Langrehr: Der Makler wird der größte Gewinner von FIDA sein. Über FIDA-Services, die in Maklerverwaltungsprogramme oder CRM-Systeme integriert werden, erhält der Vermittler schnellen, digitalen Zugriff auf alle relevanten Kundenfinanzdaten – selbstverständlich nur mit ausdrücklicher Kundenzustimmung. So kann er umfassend und effizient beraten, ohne zeitaufwändig Dokumente sammeln oder Ordner durchforsten zu müssen.
Was raten Sie unabhängigen Maklern?
Langrehr: Beschäftigen Sie sich intensiv mit FIDA – das Thema birgt echte Chancen für Ihre Branche. Identifizieren Sie, wo die Regulierung entlastet, Prozesse verbessert und neue Geschäftsfelder eröffnet. Wer Unterstützung benötigt, kann sich gern an FRIDA wenden – FRIDA arbeitet an konkreten Use Cases und Praxislösungen, die auch den Mehrwert von FIDA greifbar machen.
Können Sie ein paar dieser praktischen Anwendungsbeispiele nennen?
Kretz: Bei der Altersvorsorgeberatung kann der Makler, statt auf veraltete Unterlagen aus dem Ordner zurückzugreifen, über FIDA Echtzeitdaten aus privaten, betrieblichen und gesetzlichen Vorsorgeverträgen abrufen und eine fundierte, datenbasierte Analyse erstellen. Im Bereich Wohngebäudeversicherung kann eine Bank durch Einsicht in bestehende Versicherungen bessere Kreditkonditionen anbieten.
Besonders spannend sind KI-gestützte Beratungsansätze: KI-Agenten analysieren Kundendaten, erkennen Lebensveränderungen und schlagen passende Produkte vor.
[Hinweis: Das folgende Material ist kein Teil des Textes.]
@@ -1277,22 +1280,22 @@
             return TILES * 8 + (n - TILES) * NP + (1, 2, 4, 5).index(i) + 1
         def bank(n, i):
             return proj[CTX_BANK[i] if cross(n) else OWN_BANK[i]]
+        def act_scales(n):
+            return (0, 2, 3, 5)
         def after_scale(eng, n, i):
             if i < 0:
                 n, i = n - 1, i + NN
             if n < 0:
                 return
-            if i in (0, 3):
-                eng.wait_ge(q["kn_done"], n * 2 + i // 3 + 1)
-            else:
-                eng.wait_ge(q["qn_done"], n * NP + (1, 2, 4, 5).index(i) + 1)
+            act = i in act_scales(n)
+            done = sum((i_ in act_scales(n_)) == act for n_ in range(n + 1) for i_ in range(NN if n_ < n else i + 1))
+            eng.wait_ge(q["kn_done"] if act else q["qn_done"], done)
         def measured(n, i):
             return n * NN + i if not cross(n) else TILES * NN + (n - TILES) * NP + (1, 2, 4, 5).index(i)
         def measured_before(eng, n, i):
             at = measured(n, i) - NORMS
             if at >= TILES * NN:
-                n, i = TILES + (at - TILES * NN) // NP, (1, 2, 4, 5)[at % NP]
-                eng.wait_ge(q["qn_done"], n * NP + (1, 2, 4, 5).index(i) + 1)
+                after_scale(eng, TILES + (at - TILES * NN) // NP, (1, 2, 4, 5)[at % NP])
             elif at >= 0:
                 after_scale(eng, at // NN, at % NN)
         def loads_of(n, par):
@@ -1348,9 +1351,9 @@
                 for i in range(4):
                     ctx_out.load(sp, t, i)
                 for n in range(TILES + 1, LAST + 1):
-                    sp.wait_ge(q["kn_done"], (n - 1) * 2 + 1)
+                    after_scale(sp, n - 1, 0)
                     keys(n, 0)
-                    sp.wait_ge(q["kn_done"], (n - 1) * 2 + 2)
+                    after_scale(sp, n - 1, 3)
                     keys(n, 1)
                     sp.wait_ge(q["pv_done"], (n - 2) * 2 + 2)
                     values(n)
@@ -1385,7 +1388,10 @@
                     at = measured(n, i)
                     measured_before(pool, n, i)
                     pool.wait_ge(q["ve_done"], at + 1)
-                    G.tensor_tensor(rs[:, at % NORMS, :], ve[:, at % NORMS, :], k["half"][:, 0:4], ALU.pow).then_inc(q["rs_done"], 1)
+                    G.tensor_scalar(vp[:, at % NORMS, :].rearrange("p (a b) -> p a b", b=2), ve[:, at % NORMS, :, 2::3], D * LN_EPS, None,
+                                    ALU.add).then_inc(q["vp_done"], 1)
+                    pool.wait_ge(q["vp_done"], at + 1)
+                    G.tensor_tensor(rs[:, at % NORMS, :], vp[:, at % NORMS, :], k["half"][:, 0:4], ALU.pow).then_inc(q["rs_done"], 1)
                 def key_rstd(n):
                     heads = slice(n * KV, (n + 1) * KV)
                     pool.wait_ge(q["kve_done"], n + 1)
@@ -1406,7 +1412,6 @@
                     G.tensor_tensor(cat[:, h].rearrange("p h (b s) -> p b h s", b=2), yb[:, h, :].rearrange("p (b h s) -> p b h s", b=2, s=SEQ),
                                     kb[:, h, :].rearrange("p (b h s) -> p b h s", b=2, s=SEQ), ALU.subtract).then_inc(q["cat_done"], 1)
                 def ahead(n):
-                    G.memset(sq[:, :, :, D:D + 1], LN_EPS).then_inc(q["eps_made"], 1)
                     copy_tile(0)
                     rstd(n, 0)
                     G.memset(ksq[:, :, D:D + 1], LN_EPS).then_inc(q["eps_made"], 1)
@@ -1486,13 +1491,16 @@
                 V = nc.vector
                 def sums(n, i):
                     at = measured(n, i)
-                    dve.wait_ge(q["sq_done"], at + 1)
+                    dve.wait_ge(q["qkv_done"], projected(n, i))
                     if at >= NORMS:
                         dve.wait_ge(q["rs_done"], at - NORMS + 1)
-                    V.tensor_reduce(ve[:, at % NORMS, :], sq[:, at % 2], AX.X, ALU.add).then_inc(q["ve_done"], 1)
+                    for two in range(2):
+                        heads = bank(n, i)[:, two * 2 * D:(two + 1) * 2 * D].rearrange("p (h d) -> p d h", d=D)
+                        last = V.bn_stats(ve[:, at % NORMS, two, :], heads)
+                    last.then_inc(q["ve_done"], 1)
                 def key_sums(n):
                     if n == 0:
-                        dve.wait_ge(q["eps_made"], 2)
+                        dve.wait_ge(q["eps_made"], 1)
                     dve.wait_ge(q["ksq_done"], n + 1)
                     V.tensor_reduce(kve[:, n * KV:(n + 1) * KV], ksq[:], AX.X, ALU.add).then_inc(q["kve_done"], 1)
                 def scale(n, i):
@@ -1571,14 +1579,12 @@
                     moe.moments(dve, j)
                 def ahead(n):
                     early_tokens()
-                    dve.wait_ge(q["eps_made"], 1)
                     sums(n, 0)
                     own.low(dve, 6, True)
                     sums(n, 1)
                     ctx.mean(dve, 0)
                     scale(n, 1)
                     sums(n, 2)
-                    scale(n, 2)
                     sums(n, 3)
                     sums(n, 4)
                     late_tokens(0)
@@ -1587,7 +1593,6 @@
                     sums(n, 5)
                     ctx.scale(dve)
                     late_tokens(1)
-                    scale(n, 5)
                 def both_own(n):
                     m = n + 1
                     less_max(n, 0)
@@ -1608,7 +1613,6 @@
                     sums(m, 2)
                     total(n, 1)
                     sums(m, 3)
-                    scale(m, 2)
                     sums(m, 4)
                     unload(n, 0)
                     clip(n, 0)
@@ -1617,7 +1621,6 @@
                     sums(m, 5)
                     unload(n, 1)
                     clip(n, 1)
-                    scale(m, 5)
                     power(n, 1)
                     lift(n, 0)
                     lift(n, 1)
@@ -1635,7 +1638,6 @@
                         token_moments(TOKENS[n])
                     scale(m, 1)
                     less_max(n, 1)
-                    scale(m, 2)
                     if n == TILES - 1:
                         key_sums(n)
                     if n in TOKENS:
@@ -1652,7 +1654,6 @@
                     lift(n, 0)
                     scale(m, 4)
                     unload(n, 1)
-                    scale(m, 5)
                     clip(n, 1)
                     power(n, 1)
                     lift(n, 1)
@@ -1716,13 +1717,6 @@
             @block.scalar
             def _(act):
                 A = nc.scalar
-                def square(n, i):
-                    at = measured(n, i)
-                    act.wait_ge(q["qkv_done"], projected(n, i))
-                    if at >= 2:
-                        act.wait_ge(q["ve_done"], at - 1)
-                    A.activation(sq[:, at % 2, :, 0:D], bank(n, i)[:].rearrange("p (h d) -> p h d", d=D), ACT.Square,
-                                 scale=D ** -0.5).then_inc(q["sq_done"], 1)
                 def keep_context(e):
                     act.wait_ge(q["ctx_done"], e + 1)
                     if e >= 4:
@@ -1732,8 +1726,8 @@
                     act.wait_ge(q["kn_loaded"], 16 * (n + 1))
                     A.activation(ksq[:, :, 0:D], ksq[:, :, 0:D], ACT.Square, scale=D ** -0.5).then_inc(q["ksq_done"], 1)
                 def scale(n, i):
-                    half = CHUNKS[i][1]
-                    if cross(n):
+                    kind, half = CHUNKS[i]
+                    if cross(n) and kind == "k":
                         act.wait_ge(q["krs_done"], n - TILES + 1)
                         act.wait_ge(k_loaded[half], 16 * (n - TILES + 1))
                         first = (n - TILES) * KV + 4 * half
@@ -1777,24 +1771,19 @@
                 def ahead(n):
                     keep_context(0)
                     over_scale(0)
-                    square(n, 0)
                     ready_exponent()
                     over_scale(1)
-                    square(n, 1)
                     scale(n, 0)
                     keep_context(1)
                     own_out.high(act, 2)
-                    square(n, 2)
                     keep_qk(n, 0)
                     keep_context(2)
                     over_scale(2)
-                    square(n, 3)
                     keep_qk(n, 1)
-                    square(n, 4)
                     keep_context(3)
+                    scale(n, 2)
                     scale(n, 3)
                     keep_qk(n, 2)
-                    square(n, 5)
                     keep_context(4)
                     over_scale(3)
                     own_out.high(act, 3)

Insgesamt bedeutet das für Makler eine erhebliche Effizienzsteigerung bei gleichzeitig verbesserter Beratungsqualität.
Welche Rolle spielt BiPRO bei den technischen Grundlagen?
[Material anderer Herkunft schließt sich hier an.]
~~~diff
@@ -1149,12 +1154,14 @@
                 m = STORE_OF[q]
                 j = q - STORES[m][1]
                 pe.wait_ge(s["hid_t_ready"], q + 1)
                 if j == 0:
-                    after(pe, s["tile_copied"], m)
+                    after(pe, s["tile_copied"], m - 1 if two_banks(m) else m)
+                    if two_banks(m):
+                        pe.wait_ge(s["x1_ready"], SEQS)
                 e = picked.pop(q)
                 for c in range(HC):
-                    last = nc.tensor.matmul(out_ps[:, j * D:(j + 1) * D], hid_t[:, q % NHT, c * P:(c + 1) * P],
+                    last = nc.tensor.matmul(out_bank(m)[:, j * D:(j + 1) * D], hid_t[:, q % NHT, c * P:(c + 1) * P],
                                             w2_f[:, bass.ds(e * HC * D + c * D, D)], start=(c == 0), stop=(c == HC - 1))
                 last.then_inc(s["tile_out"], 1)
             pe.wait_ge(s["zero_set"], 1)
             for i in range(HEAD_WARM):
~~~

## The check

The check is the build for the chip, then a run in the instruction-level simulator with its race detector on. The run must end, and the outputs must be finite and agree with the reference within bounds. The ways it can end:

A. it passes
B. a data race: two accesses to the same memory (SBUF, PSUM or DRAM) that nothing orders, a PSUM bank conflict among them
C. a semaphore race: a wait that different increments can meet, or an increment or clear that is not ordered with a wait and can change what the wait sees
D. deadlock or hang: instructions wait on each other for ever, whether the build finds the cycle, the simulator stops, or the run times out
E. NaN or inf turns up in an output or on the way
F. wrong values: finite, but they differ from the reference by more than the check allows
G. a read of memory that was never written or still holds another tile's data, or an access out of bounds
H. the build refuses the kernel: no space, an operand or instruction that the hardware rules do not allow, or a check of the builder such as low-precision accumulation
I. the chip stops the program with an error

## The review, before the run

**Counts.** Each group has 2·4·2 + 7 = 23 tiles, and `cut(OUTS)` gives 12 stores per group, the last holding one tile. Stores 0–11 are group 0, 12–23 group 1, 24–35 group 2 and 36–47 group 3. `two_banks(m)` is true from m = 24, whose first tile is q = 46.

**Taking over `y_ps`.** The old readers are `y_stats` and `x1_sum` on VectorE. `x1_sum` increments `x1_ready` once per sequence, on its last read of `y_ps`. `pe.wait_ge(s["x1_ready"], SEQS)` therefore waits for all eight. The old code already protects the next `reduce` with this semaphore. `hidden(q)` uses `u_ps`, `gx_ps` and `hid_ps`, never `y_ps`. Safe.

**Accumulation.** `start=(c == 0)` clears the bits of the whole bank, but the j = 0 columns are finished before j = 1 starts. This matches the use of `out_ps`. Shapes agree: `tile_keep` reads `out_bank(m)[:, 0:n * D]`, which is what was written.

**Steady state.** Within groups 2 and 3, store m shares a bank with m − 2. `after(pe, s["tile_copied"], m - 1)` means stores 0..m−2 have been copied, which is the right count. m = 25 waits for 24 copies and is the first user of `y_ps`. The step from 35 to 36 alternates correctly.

Kretz: Mit den BiPRO-Normen haben wir bereits eine gute Basis in Deutschland geschaffen. Das sollte wo möglich wiederverwendet und im Rahmen von sogenannten Financial Data Sharing Schemes weiterentwickelt werden.
Es gibt Kritik, dass FIDA zu stärkerer Risikosegmentierung führen und das Solidarprinzip aushebeln könnte. Wie bewerten Sie das?
Kretz: Grundsätzlich entscheidet der Kunde selbst, welche Daten er teilt. Die Regulierung ermöglicht mehr Transparenz, aber der Datenschutz bleibt zentral. Die Bedenken sind berechtigt, aber auch überschaubar, da niemand zur Preisgabe sensibler Daten verpflichtet wird. Es geht immer um freiwilligen und bewussten Datenzugriff.